Geoffrey Pourtois portrait

Speaker

Geoffrey Pourtois

Fellow - imec

Biography

Geoffrey Pourtois joined imec in 2003 and has since worked in atomistic modeling, focusing on the relationships between material, interface defects, and electrical device performance. He received a Ph.D. degree in Chemistry in 2002 from the University of Mons Hainaut, Belgium. Since 2003, he has led the material simulation and physics group at imec, concentrating on atomistic simulations of nanoelectronic materials and complex material gate stacks. His work includes identifying new metal candidates for interconnects, emerging and magnetic memories; studying 2D materials; developing doping strategies for transistors; engineering CMOS metal gate work functions; identifying transparent amorphous semiconductors and materials with ovonic threshold switch characteristics; modeling mechanical and thermal properties; and identifying atomic layer deposition precursors for material growth.
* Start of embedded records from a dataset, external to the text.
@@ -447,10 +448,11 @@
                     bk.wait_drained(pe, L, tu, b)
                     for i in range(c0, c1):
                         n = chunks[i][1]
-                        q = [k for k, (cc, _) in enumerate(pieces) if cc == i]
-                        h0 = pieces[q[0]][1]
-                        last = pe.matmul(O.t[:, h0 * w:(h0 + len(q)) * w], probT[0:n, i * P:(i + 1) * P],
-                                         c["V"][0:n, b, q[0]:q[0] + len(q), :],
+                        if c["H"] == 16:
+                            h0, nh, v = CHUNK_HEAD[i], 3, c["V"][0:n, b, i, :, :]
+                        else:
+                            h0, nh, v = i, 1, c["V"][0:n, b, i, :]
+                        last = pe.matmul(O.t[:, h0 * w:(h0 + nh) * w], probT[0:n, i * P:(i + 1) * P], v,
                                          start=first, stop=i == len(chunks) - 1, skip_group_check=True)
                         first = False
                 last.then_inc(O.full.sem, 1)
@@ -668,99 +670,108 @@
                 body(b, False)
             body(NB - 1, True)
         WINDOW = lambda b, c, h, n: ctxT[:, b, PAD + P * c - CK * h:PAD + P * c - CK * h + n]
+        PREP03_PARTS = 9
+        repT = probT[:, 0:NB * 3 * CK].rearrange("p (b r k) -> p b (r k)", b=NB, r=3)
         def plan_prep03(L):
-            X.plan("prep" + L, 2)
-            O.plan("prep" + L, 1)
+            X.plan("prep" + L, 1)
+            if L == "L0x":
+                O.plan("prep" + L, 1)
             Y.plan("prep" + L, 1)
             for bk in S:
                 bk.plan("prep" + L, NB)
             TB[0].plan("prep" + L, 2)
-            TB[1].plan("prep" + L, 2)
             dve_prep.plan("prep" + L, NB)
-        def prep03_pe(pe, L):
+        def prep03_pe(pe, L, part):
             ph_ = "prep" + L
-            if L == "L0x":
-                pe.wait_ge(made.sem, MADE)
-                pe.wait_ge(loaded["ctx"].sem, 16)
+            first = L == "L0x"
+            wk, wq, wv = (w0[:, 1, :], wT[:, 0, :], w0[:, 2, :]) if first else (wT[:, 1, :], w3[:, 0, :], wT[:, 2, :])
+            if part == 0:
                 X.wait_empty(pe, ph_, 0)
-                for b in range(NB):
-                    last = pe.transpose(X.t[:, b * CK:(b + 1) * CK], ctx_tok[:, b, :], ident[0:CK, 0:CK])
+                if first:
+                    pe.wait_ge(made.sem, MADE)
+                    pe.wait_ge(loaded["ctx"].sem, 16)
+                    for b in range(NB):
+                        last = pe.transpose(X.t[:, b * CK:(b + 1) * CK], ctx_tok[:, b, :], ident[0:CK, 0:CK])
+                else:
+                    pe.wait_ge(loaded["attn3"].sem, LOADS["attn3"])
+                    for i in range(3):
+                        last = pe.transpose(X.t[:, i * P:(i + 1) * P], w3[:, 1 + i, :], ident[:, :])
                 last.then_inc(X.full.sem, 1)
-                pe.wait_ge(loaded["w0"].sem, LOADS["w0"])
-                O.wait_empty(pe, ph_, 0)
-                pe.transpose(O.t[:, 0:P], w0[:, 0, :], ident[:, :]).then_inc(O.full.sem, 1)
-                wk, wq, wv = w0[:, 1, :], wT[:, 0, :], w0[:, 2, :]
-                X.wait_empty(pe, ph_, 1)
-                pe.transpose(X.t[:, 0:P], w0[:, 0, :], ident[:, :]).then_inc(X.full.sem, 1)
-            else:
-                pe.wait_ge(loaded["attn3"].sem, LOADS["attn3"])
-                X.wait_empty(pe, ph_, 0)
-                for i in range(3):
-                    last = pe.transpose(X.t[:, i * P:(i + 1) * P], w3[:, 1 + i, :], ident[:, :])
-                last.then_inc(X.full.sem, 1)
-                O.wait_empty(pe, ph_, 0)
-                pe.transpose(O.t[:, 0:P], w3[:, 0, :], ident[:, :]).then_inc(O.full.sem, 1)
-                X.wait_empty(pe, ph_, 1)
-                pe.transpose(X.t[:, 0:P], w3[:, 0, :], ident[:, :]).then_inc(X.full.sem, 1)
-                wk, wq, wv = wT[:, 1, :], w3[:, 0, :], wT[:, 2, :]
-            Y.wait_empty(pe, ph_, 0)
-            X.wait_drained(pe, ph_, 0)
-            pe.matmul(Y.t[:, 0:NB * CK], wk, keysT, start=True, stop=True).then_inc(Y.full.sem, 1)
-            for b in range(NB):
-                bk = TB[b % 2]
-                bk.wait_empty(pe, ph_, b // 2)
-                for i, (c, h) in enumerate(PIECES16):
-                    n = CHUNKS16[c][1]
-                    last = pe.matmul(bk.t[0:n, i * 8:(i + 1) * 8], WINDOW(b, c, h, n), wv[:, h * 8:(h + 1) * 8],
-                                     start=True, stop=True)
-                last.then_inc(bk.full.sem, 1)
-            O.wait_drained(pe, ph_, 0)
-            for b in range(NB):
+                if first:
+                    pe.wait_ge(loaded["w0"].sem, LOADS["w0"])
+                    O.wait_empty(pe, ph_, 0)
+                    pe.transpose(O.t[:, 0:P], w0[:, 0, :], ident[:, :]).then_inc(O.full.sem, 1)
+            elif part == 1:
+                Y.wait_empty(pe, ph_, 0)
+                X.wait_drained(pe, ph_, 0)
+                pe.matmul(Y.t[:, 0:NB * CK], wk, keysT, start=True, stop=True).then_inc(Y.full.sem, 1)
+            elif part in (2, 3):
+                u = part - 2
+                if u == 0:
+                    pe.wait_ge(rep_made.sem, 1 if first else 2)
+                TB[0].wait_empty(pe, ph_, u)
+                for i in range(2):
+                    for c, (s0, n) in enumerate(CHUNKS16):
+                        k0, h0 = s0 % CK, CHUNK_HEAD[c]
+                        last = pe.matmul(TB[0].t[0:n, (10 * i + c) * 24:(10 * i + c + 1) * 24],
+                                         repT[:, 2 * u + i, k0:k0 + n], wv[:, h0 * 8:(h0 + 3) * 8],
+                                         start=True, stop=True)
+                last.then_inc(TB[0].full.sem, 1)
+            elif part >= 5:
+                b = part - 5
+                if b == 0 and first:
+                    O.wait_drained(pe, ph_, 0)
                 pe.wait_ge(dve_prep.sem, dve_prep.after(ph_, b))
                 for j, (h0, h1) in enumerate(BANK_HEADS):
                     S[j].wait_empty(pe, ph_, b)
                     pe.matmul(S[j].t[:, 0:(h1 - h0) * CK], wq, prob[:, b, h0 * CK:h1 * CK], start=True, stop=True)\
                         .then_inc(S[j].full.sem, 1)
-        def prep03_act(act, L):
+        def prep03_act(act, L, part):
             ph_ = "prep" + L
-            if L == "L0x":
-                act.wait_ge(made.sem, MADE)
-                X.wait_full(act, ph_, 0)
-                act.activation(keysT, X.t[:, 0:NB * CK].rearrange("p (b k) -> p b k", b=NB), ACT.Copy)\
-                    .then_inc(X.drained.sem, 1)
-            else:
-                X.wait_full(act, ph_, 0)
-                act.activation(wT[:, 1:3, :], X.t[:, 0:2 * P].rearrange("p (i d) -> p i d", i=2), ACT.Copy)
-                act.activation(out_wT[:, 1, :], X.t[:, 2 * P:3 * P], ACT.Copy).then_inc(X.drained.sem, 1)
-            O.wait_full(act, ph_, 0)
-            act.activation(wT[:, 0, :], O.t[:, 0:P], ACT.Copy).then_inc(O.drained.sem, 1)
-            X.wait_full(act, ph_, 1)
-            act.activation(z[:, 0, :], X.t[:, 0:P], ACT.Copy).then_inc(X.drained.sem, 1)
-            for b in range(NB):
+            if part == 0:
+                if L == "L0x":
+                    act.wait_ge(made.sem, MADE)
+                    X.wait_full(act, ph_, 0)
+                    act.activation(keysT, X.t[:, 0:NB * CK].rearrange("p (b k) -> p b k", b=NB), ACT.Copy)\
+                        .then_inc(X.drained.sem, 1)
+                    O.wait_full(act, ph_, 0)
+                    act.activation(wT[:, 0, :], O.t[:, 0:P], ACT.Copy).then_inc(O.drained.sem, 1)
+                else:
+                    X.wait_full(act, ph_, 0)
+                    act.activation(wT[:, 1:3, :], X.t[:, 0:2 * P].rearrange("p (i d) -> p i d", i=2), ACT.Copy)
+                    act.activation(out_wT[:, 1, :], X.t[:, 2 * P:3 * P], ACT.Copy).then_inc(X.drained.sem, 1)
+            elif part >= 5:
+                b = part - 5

In 2020, he was appointed as an imec fellow.

Talk(s)

4:35 PM

Sparse data, vast spaces: navigating materials discovery with AI and atomistic simulations

The discovery of new materials for nanoelectronics has been a cornerstone of innovation and device scaling, sustaining transistor progress over many years. Prominent examples include the introduction of high-k dielectrics, new metals for gate control and interconnect, and high-mobility channel materials. As device dimensions shrink, integration complexity grows, and new deposition techniques expand the accessible chemical design space, identifying high‑performance materials becomes increasingly challenging. Moreover, finding materials with the right intrinsic properties is only the first step; they must also retain these at the nanometer scale, allow conformal deposition, remain stable through processing, integrate seamlessly, and align with sustainability objectives.

 

This talk discusses how AI and atomistic simulations are transforming the materials discovery process by addressing these challenges. By leveraging sparse modeling datasets and exploring expansive compositional spaces, these tools enable virtual screening and predictive modeling of material properties without prior measurements. The approach will be illustrated through the identification of new dielectrics and the design of amorphous semiconducting materials, where machine-learned models built on atomistic simulations accelerate candidate selection and guide experimental validations. To ensure adequateness and efficiency, this approach needs to be tightly iterated with experimental demonstrations, accounting for processing, patterning and device-relevant dimensions constraints. Ultimately, this hybrid methodology provides a scalable and sustainable pathway to identify new material candidates for next-generation nanoelectronic devices.